Report the lines of the data below that contain the string "pays".

## Study material
================================

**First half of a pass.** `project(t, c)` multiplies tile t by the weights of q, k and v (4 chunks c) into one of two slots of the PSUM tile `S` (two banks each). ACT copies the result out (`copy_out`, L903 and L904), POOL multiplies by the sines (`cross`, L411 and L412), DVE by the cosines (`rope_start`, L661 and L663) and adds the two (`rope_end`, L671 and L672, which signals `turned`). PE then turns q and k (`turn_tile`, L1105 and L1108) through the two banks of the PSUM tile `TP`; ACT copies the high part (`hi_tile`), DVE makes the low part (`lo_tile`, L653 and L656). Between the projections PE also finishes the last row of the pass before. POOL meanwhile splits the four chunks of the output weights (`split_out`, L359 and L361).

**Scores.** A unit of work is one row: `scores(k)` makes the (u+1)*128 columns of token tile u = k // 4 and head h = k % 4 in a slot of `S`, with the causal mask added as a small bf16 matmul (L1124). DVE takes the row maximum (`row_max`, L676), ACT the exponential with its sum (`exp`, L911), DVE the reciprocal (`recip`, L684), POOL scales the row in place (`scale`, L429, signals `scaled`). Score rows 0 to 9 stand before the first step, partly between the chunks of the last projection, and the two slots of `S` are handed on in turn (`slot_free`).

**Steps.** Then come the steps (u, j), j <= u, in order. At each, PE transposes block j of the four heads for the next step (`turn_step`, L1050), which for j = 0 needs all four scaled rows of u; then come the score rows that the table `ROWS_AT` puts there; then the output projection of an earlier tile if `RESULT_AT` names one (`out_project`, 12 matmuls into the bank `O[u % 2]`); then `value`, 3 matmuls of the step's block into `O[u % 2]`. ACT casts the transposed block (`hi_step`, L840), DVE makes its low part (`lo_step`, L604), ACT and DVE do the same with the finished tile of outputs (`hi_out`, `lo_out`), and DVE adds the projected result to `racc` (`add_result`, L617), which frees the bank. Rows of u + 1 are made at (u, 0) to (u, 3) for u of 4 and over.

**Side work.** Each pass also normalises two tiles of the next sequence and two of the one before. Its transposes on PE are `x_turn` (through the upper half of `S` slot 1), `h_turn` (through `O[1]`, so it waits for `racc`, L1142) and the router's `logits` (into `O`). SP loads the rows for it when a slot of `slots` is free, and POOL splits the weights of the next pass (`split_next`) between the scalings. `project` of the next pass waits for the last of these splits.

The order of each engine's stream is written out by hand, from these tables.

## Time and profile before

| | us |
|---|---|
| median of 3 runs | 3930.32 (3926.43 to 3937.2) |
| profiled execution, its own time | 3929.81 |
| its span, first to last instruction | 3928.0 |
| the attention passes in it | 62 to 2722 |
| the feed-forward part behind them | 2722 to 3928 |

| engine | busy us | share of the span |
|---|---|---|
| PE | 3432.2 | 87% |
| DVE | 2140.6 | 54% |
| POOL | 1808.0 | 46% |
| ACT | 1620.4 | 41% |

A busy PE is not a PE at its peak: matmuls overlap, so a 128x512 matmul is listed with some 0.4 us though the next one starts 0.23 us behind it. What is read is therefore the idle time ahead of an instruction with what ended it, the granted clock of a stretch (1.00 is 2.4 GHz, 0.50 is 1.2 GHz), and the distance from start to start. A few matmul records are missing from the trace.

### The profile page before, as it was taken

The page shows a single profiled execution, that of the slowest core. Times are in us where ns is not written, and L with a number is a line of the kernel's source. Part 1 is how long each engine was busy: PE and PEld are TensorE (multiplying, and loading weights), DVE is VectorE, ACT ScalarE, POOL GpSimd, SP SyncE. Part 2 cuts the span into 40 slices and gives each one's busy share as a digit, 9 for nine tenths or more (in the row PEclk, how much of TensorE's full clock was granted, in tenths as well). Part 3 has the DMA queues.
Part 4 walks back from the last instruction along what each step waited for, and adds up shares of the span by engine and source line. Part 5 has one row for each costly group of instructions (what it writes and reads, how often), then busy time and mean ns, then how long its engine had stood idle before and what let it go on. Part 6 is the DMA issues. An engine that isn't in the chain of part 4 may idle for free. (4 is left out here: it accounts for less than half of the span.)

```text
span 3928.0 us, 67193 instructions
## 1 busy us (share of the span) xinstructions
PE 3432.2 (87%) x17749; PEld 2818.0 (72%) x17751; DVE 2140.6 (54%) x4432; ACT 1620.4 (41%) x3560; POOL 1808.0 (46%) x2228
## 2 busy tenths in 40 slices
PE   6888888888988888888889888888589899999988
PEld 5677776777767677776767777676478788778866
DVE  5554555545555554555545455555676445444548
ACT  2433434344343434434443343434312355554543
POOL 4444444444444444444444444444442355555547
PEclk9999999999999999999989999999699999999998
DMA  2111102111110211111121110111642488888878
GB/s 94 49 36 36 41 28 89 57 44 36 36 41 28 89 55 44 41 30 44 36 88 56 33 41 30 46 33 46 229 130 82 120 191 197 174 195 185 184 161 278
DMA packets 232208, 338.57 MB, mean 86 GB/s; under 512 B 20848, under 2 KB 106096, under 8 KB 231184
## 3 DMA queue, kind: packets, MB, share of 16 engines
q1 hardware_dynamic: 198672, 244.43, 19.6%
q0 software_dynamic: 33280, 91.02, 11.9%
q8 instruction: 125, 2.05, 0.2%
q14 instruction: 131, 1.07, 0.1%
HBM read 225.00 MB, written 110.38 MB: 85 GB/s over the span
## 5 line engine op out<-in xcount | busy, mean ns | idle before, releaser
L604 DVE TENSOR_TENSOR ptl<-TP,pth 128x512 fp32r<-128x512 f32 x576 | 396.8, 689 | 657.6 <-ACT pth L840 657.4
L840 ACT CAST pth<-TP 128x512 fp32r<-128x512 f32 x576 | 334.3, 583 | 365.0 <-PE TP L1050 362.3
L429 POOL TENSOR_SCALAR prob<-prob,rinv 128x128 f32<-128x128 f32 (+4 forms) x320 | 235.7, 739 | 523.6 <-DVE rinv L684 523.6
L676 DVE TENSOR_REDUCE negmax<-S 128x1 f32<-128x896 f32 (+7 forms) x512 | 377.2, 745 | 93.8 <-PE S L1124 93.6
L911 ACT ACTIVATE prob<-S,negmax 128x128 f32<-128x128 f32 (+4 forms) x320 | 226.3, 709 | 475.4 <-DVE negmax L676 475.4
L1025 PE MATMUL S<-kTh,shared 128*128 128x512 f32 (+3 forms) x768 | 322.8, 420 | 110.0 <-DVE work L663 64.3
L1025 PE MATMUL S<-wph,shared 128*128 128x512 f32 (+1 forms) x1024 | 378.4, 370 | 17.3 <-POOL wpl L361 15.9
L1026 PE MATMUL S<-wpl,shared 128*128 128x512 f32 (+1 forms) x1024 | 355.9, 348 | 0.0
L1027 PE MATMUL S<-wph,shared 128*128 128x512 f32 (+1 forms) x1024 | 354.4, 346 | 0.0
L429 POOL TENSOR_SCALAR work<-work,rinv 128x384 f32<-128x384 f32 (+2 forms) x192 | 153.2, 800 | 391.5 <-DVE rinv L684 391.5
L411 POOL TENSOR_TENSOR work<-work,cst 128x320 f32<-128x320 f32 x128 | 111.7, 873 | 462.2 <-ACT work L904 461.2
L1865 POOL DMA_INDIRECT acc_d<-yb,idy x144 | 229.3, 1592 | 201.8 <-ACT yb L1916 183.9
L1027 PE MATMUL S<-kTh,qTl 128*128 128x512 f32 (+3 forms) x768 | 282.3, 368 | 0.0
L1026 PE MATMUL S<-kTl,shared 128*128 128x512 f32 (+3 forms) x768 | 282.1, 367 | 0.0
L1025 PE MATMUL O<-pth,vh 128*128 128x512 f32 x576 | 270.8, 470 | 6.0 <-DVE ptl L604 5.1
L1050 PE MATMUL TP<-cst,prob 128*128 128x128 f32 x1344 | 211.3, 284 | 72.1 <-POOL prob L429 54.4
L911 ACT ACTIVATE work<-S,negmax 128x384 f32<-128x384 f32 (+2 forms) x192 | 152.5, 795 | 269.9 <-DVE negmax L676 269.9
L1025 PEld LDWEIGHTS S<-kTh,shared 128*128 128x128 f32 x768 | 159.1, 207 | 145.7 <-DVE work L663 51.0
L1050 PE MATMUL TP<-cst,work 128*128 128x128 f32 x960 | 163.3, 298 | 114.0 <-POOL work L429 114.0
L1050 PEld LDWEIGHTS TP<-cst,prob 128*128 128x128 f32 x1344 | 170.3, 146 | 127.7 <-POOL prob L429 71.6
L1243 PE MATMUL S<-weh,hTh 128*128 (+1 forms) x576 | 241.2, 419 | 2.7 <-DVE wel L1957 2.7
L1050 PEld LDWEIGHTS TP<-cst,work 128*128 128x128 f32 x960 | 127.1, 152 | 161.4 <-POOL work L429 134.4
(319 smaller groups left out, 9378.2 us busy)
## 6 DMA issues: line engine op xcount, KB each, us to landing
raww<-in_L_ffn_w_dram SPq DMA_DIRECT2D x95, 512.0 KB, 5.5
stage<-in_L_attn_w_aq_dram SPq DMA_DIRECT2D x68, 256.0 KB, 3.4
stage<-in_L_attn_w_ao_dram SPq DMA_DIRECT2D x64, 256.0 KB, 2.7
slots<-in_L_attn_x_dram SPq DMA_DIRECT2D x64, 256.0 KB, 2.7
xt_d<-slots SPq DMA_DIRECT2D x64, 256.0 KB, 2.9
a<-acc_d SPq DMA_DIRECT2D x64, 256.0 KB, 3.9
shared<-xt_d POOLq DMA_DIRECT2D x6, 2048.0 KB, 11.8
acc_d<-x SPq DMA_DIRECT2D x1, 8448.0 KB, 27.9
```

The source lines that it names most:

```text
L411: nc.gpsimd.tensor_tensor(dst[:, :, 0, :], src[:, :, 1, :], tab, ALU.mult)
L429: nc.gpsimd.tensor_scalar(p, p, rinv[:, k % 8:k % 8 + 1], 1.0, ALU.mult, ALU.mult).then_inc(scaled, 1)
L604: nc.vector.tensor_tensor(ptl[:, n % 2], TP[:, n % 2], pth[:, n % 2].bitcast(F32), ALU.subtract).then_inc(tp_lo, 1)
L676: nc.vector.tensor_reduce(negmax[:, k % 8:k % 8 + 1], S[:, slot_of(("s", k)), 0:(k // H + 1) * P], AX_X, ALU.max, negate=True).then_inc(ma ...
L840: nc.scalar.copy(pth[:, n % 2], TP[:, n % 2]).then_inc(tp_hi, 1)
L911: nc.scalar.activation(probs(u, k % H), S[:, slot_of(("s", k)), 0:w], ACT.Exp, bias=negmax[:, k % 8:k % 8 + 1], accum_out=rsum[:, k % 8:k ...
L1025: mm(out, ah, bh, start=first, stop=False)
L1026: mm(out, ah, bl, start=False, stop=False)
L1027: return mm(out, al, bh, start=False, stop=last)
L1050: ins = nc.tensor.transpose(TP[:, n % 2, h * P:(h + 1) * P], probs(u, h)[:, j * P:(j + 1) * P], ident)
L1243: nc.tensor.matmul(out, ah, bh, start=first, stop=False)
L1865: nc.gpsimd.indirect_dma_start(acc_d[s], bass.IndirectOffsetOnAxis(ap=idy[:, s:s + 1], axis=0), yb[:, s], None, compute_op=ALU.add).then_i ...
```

================================

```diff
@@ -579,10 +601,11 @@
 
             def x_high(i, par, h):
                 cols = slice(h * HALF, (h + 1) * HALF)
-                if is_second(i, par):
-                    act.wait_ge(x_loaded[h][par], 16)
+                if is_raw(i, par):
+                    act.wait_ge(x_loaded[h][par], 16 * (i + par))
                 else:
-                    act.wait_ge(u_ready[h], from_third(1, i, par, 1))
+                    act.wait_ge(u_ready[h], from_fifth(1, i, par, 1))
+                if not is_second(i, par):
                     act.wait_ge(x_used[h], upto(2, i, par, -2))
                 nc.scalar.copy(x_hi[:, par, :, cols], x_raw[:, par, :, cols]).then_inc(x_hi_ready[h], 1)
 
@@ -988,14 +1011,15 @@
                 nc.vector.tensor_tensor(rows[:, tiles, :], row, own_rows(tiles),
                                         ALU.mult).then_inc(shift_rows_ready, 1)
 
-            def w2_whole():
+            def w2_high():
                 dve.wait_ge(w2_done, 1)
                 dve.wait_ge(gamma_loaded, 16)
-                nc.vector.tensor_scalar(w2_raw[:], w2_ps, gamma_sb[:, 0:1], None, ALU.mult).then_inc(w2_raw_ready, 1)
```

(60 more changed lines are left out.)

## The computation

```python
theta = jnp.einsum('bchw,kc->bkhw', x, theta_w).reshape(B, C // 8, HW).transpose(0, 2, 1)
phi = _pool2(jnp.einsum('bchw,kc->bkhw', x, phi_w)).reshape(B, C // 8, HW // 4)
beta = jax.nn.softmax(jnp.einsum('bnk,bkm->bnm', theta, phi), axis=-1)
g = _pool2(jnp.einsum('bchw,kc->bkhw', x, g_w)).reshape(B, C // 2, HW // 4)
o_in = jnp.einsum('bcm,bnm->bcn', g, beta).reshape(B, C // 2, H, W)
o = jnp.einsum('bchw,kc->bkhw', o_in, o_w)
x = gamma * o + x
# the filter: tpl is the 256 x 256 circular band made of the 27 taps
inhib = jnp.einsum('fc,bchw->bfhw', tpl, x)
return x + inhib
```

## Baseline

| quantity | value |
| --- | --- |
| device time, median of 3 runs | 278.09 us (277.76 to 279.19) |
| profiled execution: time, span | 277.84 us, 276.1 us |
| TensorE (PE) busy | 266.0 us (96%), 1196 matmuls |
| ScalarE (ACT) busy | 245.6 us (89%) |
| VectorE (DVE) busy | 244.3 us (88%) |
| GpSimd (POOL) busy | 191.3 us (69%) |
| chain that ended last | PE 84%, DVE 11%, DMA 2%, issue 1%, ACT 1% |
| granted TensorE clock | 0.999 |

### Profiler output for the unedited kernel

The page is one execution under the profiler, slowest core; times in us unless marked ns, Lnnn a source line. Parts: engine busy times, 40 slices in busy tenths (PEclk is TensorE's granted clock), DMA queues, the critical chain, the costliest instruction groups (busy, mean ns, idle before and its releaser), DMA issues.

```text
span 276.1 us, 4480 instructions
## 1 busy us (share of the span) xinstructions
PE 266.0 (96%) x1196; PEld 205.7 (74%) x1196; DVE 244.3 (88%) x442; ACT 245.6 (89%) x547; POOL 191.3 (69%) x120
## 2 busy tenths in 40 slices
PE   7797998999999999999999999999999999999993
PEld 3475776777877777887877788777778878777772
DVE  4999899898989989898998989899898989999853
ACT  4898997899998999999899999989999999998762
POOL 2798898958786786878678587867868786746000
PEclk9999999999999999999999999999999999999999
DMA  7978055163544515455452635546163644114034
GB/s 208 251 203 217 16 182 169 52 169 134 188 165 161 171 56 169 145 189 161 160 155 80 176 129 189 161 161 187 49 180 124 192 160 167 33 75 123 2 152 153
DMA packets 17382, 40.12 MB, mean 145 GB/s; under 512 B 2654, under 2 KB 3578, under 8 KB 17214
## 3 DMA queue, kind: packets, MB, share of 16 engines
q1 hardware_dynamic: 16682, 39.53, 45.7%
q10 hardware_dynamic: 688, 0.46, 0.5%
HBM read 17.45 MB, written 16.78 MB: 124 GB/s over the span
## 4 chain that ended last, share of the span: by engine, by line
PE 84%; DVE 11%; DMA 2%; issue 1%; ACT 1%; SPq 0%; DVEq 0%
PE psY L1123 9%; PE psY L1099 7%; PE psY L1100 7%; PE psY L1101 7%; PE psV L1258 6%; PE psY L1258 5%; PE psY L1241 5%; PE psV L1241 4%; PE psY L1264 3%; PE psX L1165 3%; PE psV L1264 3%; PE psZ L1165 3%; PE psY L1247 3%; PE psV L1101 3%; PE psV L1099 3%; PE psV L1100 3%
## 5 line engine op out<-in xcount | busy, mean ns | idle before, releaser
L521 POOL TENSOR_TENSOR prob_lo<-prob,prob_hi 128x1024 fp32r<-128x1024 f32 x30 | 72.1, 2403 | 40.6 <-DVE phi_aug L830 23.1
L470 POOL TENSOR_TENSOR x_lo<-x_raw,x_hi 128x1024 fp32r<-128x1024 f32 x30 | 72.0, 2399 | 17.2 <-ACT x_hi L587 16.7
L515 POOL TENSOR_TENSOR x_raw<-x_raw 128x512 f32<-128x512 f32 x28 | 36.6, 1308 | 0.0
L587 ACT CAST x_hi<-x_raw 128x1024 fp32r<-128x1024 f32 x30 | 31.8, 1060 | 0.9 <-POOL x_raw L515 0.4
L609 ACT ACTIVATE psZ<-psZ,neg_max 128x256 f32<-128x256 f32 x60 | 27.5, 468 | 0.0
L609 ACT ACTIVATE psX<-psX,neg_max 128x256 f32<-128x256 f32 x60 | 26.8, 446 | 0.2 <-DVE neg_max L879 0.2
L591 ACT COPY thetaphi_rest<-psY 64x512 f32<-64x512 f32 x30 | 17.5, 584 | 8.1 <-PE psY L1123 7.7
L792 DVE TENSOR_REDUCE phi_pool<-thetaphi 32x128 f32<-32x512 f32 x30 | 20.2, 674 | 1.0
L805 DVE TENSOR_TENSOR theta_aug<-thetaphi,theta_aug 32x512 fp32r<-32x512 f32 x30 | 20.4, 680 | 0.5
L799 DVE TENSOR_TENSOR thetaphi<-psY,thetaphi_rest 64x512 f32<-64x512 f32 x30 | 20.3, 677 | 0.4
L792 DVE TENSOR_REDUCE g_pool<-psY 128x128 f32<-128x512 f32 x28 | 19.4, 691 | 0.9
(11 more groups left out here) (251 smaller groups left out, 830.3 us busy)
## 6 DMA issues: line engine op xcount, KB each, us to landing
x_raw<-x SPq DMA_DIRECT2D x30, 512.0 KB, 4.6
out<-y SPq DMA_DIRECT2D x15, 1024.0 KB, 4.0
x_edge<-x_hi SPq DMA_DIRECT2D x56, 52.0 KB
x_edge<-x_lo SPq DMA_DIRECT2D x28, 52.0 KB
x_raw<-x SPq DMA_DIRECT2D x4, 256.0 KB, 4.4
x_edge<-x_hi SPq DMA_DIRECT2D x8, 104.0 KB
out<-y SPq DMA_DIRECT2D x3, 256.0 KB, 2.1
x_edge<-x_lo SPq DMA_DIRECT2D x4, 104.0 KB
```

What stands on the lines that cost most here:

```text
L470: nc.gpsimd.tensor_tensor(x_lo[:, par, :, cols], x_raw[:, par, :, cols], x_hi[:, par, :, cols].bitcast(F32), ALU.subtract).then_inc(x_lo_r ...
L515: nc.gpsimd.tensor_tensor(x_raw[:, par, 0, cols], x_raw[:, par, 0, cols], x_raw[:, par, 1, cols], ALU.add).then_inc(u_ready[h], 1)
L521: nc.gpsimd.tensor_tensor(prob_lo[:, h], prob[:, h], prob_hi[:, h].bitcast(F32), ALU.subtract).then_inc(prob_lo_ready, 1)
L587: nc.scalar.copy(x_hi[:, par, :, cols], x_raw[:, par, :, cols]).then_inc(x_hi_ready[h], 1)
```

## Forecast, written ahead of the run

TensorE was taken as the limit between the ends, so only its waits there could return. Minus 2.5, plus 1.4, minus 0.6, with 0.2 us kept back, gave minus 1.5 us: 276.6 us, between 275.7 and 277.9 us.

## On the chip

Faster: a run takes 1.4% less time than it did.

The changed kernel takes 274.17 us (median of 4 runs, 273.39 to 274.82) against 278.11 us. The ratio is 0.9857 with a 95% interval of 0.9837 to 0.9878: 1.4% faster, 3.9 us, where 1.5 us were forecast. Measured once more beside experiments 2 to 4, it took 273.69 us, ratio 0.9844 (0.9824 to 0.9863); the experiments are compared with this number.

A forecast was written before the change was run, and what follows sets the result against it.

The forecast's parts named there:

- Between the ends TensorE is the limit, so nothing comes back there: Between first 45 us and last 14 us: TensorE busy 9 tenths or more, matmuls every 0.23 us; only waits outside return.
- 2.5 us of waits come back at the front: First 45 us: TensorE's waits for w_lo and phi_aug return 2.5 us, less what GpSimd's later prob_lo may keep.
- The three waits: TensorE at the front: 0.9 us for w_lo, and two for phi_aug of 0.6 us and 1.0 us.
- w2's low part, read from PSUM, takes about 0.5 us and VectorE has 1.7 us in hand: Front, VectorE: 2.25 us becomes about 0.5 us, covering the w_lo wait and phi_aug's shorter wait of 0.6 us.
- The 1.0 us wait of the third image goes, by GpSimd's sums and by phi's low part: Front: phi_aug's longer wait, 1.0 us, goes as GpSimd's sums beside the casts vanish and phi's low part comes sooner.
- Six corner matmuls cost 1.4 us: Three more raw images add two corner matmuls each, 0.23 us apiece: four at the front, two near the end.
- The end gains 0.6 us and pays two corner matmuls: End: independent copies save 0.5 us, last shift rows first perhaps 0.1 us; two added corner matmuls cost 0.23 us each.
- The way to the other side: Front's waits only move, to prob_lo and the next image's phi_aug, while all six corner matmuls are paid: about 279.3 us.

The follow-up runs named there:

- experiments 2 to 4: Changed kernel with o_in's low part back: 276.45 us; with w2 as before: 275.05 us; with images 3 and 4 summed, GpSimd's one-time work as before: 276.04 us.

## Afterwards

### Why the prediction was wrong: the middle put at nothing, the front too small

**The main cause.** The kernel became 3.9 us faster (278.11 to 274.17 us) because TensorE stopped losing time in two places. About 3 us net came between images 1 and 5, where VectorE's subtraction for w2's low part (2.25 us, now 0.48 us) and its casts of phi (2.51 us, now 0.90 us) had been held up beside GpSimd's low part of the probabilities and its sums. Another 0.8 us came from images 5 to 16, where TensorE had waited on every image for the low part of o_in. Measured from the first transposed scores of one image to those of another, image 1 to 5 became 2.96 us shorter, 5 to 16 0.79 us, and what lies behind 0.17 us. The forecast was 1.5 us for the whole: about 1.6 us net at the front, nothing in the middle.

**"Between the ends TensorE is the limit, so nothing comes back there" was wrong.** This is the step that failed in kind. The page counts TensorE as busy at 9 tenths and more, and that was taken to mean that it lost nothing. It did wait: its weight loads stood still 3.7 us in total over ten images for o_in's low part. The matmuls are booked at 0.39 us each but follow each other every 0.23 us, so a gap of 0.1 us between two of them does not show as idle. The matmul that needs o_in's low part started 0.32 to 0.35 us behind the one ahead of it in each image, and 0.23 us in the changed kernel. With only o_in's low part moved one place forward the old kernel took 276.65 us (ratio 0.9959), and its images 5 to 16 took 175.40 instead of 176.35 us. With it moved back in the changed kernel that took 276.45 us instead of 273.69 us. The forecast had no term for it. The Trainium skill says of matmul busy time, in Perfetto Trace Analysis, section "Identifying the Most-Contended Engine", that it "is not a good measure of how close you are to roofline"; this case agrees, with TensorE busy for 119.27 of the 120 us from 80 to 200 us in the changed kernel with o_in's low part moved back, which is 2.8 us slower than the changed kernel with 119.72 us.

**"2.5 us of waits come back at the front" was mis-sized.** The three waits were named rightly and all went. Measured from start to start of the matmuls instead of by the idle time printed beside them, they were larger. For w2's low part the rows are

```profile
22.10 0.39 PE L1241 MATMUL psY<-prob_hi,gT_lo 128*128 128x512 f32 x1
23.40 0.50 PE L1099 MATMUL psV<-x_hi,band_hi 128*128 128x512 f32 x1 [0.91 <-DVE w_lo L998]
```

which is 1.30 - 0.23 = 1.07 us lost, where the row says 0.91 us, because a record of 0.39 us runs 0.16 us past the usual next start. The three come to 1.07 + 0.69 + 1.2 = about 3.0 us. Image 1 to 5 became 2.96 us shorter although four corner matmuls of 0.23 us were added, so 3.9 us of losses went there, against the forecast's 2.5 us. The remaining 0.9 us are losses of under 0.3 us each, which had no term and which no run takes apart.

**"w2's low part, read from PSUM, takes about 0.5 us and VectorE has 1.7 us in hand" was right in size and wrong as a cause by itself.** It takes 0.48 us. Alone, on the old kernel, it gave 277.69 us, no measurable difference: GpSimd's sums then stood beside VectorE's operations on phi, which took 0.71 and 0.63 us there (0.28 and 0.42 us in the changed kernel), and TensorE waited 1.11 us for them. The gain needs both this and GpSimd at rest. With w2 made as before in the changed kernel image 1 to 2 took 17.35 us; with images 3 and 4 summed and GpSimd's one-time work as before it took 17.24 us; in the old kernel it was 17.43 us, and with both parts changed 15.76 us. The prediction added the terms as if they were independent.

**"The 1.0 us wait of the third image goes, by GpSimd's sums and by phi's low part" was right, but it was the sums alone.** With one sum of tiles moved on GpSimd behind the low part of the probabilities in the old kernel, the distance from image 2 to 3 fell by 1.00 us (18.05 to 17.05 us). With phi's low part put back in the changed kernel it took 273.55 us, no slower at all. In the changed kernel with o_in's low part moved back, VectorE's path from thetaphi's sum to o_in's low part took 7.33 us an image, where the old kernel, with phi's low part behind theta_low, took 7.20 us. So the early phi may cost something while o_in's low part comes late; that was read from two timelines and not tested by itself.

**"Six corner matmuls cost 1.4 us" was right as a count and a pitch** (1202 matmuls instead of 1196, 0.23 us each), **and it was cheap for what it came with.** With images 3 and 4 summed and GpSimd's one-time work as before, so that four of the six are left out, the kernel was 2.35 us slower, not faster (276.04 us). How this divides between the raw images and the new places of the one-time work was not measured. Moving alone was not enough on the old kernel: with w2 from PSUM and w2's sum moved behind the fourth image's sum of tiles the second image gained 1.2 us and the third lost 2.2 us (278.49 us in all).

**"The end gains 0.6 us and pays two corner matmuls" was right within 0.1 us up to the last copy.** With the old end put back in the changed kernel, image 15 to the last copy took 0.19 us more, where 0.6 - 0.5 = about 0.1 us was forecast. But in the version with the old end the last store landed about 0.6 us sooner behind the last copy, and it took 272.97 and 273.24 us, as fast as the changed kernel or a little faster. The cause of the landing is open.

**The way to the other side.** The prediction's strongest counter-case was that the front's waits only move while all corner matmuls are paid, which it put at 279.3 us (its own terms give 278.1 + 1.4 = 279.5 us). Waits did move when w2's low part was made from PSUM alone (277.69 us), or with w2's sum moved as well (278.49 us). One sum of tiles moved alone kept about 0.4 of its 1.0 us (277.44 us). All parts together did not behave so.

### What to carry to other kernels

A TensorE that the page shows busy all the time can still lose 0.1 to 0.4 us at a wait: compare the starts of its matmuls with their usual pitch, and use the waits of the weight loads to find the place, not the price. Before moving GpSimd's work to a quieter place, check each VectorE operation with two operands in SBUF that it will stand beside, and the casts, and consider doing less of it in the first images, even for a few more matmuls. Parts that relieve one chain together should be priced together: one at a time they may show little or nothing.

================================

## Answer section
- The end gains 0.6 us and pays two corner matmuls: End: independent copies save 0.5 us, last shift rows first perhaps 0.1 us; two added corner matmuls cost 0.23 us each.
**"The end gains 0.6 us and pays two corner matmuls" was right within 0.1 us up to the last copy.** With the old end put back in the changed kernel, image 15 to the last copy took 0.19 us more, where 0.6 - 0.5 = about 0.1 us was forecast. But in the version with the old end the last store landed about 0.6 us sooner behind the last copy, and it took 272.97 and 273.24 us, as fast as the changed kernel or a little faster. The cause of the landing is open.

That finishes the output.